The best way to demonstrate the effect of volatility smiles on the binary options bet, is to look at some examples to see whether the direction of the volatility smile conforms to the trader’s expectation on the outcome of the binary options bet.

Trade Examples

Volatility smile chart 2Let us look at these volatility smile charts and see what they imply for the binary options trader who is looking at the smiles as a guide to where the binary options bet should go.

This is a typical volatility smile pattern that is seen when the mood in the market for the asset is bullish.

In other words, there is greater volatility towards ITM call contracts. Look at the pattern closely. We can see that the smile is tilted to the right where spot prices are increasing. This will lead the binary options trader to consider taking a CALL option trade.

Volatility smile chart 3In this example , we see a volatility chart which closely resembles a perfect smile, with the tilt of the smile almost in a straight, proportional fashion. Here, the bias for the trade started on a bearish note with a tilt towards the ITM puts, but we also see the smile getting broader to see a rise in implied volatility as spot prices increase, such that the smile almost starts and ends at the same horizontal point.

This is the scenario that occurs in a sideways market, with prices rising and ebbing within a particular range. This will interest traders who are interested in the boundary options, where there is an option to choose IN, with price staying within a range.

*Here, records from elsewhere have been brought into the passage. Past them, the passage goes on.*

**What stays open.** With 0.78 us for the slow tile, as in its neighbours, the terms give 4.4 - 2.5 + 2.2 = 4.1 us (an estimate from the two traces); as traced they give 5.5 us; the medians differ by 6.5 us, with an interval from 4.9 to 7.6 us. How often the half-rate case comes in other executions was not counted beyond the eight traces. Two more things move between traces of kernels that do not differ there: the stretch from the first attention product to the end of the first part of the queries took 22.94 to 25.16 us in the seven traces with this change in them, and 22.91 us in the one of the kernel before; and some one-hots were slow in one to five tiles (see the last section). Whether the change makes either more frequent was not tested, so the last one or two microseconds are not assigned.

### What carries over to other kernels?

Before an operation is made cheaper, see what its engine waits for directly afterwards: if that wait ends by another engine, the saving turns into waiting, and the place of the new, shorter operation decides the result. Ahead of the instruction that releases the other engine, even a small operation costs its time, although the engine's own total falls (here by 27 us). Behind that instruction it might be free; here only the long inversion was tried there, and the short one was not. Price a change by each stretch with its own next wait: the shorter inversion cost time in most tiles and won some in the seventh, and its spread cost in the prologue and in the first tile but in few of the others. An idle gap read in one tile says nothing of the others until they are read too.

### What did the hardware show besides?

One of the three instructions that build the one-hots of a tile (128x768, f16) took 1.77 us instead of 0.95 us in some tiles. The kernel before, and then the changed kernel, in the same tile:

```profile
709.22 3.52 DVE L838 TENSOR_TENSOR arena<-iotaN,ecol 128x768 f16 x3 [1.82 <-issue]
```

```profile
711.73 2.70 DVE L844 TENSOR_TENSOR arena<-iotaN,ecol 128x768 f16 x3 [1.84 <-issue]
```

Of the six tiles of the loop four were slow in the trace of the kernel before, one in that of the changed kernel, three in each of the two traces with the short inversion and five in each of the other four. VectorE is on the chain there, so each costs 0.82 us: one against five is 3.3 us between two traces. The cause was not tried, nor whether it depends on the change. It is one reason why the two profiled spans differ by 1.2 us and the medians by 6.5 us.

Volatility smile chart 4In this example, there is a bias towards the bearish end of the market, but this bias is not strong as there is a little bit of a tilt towards the bullish end of the market as well.

So even though we see more implied volatility when the spot prices are low, we see the implied volatility not entirely flat when spot prices are rising.

This will represent a tricky situation to the trader: would it be wiser to trade based on the high implied volatility when the put option is in the money, or trade based on a rising implied volatility when the call option is in the money?

Volatility smile chart 5

Our last example shows a volatility smile that occurs when the asset is decidedly bearish.

We can see that the implied volatility is highest when we have a reduction in spot prices; the bias of the smile is shifted to the left.

Conclusion

The problem with volatility smiles is that on their own, they cannot be used as the only tool of analysis of market mood. The trader has to use other indicators to back up the information provided by the volatility smile before deciding on a trade. In addition, volatility smiles charts are not readily available, and can only be obtained through the use of special software, which will obtain price data in order to plot the smile.

Traders can use different strategies to make profit from the volatility smile setup. The key to successfully deploying this in the binary options market is to be able to detect when the volatility smile is either cheap or at a premium relative to the at-the-money implied volatility.  Different tools should be used by the trader to gauge the direction of the volatility smile, in order to enhance the potential for profiting from them in the binary options market.